EXERCISE DIRECTIONS: Which of the lines below holds the string "folded"? Copy every line that does.

MATERIAL FOR THIS TASK:
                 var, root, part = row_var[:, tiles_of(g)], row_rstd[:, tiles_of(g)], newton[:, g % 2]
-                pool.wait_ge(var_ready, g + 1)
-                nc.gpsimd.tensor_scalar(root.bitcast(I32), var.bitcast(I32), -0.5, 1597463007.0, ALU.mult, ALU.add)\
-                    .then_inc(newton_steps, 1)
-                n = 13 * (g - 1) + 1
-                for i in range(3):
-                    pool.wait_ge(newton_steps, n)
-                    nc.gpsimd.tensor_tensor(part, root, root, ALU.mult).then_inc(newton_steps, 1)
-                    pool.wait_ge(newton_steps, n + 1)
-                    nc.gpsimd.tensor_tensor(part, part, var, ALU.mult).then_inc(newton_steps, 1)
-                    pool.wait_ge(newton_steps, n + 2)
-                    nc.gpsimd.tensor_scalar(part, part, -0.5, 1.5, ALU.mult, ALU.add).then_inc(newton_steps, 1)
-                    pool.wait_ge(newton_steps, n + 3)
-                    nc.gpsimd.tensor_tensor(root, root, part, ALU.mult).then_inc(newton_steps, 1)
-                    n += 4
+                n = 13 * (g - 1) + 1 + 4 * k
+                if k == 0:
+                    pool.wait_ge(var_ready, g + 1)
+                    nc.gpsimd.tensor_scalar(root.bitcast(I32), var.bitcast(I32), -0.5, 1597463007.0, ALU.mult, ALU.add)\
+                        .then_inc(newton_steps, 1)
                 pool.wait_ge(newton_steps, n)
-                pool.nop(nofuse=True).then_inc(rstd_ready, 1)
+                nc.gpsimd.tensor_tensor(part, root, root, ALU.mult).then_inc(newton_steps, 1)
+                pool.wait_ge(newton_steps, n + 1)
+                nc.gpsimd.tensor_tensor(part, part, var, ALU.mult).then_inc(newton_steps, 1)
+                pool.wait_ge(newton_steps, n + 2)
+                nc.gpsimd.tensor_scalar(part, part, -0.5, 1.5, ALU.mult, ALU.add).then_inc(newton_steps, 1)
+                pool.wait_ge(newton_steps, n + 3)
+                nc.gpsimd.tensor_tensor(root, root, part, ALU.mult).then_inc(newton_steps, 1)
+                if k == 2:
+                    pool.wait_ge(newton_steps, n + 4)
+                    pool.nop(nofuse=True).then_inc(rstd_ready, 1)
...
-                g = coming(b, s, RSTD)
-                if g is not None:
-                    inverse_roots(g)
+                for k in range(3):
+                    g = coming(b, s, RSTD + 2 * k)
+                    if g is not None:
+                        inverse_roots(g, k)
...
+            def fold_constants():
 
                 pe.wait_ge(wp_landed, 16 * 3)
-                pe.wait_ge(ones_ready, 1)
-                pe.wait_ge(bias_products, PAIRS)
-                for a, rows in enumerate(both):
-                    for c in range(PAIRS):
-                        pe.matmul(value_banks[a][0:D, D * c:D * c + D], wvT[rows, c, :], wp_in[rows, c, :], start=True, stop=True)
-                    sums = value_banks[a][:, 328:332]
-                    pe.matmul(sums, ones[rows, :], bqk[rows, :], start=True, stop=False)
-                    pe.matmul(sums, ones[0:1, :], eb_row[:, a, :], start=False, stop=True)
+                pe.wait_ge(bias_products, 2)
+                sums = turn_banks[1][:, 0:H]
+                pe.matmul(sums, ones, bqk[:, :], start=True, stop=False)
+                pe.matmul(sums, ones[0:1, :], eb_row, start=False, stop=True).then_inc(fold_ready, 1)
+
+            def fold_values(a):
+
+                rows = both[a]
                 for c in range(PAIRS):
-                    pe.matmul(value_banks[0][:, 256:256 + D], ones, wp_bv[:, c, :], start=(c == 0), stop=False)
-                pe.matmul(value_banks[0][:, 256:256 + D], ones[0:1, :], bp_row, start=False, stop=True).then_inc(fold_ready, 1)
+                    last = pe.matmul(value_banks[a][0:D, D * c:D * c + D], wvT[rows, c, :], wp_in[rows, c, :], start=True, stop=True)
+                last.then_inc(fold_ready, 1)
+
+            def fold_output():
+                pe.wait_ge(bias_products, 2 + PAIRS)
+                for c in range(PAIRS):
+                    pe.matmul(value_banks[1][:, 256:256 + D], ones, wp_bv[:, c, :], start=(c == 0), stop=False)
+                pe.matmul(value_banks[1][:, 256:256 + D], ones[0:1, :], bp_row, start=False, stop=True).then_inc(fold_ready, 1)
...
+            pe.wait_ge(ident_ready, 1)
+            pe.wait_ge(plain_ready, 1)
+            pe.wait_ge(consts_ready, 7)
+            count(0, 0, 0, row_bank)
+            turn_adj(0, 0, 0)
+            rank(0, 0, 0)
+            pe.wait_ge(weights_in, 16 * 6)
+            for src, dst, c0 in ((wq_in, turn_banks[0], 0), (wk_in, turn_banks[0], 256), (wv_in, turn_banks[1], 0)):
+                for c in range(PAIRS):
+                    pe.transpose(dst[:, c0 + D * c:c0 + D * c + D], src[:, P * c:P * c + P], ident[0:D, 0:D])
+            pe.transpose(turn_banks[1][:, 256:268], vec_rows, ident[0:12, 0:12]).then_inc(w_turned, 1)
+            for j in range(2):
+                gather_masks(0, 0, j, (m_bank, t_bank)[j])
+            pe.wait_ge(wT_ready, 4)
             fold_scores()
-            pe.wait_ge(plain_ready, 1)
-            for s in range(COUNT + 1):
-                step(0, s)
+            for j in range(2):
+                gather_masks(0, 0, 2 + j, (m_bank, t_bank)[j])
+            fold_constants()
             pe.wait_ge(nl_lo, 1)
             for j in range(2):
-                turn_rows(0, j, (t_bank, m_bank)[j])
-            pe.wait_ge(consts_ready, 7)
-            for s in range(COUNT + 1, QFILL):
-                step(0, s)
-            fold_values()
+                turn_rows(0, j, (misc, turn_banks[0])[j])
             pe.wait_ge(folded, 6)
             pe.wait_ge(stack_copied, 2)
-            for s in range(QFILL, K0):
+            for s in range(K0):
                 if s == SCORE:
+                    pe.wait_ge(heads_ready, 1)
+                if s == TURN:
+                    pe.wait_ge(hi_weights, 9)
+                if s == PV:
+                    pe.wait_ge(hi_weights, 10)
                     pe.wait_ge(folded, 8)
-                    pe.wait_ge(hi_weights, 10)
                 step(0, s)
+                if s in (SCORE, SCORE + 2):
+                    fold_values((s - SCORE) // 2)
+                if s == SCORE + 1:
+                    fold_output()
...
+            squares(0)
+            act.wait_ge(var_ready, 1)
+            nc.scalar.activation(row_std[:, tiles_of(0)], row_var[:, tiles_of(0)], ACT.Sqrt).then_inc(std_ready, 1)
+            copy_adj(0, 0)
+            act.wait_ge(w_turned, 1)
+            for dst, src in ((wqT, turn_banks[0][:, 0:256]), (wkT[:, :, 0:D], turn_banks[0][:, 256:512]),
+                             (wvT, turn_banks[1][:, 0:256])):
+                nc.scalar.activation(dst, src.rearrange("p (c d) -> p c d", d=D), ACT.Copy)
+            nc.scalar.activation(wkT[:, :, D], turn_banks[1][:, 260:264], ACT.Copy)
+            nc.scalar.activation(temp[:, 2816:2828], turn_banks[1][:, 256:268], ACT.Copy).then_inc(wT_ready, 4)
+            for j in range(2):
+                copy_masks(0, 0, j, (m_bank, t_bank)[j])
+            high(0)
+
...
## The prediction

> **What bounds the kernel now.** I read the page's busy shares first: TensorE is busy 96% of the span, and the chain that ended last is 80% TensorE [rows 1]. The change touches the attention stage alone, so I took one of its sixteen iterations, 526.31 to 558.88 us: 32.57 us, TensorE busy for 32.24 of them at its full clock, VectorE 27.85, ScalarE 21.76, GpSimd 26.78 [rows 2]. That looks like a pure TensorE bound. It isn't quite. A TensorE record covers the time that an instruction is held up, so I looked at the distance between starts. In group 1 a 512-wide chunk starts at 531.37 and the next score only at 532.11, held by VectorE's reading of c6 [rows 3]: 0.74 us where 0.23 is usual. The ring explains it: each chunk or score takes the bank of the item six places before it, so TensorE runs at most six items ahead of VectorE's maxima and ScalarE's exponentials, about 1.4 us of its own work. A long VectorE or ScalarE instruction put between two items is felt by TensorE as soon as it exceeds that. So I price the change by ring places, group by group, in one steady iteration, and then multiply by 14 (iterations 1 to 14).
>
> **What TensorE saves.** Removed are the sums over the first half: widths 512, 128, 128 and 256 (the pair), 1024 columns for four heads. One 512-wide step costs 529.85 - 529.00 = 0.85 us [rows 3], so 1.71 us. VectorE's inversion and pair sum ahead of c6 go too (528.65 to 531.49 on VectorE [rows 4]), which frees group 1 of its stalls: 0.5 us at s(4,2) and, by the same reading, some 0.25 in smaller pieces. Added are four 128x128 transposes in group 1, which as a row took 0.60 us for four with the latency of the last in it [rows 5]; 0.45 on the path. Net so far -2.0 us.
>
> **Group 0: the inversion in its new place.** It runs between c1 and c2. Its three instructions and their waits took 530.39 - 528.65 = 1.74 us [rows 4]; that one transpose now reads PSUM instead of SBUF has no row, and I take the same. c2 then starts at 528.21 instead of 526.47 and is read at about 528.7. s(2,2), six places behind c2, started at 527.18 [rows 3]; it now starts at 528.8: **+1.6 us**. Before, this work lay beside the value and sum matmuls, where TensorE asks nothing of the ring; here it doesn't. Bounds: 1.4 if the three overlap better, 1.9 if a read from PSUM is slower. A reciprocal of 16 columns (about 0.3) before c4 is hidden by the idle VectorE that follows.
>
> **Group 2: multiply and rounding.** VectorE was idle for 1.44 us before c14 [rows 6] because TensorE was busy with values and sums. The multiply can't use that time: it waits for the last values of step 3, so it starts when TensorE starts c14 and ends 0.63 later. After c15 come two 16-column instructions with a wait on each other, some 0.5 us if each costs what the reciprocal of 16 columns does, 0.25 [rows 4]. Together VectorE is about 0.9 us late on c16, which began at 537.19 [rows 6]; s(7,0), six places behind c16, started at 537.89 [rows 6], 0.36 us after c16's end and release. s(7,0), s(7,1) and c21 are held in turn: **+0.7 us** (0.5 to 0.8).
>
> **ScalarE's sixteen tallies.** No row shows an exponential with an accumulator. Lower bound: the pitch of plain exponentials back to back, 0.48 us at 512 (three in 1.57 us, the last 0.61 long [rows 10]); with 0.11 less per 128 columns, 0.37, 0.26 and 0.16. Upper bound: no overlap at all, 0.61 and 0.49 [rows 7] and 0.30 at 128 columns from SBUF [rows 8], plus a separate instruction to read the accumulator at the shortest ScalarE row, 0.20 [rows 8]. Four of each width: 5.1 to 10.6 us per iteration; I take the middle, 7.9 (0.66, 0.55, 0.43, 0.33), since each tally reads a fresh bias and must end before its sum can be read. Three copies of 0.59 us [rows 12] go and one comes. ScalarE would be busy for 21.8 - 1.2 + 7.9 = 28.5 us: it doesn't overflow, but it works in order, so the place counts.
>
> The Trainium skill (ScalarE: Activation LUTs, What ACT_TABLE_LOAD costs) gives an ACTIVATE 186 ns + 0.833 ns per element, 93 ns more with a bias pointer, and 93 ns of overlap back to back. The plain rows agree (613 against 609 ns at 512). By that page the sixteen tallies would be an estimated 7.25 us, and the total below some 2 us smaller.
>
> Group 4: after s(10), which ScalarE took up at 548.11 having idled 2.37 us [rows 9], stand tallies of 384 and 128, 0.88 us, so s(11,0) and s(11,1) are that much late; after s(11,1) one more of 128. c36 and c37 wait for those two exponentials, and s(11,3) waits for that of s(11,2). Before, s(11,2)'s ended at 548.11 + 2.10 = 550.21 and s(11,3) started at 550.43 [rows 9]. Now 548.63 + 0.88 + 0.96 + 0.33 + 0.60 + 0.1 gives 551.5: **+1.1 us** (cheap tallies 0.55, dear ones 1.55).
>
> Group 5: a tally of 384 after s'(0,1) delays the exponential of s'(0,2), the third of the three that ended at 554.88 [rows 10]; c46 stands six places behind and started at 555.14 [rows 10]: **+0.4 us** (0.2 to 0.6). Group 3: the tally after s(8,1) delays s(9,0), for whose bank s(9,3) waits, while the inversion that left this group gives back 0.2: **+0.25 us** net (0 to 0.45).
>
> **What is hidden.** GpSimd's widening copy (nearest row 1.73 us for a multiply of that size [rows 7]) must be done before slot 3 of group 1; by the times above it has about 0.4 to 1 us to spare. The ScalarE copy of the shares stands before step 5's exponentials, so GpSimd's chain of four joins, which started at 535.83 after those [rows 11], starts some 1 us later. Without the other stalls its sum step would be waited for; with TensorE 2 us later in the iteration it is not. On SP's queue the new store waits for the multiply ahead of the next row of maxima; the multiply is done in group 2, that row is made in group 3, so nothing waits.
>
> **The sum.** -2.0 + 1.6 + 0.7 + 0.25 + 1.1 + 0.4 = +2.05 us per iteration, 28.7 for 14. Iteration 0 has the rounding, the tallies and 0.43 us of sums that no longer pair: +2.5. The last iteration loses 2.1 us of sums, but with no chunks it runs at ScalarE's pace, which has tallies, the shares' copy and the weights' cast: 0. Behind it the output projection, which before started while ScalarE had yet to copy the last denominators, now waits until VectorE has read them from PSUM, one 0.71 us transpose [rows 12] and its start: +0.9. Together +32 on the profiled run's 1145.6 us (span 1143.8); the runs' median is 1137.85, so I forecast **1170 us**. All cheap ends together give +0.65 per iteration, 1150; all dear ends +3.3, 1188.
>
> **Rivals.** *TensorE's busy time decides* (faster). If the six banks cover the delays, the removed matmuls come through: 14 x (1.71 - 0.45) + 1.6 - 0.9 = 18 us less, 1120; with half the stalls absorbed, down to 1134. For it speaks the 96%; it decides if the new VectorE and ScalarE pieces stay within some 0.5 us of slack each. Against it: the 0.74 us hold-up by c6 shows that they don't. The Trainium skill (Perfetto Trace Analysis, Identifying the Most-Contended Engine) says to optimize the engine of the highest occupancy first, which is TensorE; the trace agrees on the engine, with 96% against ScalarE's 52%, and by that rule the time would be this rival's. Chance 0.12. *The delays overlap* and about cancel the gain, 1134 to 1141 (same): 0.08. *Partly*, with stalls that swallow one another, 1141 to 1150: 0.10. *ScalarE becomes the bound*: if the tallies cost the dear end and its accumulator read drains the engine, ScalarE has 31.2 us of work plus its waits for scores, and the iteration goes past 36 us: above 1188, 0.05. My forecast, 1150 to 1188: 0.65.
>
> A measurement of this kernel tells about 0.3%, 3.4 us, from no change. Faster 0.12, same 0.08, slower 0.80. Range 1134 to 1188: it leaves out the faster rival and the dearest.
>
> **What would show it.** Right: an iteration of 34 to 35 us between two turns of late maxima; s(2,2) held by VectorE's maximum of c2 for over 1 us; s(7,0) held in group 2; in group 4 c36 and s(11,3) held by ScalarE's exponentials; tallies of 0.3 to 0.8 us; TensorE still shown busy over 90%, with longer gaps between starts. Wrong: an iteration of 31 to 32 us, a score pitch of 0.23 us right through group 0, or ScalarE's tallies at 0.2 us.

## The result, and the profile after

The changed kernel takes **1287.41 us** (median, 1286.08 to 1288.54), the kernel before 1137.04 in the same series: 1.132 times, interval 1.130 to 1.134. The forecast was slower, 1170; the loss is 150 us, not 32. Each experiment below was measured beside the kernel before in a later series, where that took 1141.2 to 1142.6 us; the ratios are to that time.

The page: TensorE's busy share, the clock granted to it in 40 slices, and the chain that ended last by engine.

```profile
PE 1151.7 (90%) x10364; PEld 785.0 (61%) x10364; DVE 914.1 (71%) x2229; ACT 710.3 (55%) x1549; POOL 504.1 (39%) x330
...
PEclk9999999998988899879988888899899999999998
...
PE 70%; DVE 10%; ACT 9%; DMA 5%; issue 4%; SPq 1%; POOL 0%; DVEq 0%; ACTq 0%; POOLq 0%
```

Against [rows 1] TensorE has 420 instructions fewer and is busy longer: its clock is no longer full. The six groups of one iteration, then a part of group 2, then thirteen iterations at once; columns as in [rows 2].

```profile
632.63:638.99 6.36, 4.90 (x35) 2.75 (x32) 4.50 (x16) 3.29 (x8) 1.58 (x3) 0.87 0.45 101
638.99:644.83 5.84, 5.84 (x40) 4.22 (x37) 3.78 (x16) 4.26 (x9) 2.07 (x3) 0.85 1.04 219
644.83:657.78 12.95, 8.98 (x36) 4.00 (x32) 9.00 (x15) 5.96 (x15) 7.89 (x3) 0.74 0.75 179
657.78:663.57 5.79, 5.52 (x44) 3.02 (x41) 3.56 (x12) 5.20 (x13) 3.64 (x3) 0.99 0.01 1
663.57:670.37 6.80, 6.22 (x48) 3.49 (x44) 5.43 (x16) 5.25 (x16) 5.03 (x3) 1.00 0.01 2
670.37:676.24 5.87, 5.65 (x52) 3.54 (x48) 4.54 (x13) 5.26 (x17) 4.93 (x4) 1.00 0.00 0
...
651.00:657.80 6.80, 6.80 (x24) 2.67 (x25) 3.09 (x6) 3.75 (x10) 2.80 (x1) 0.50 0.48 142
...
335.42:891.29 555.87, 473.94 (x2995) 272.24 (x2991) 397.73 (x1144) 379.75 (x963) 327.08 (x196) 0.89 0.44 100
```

ANSWER SPACE:
             pe.wait_ge(folded, 6)
                     pe.wait_ge(folded, 8)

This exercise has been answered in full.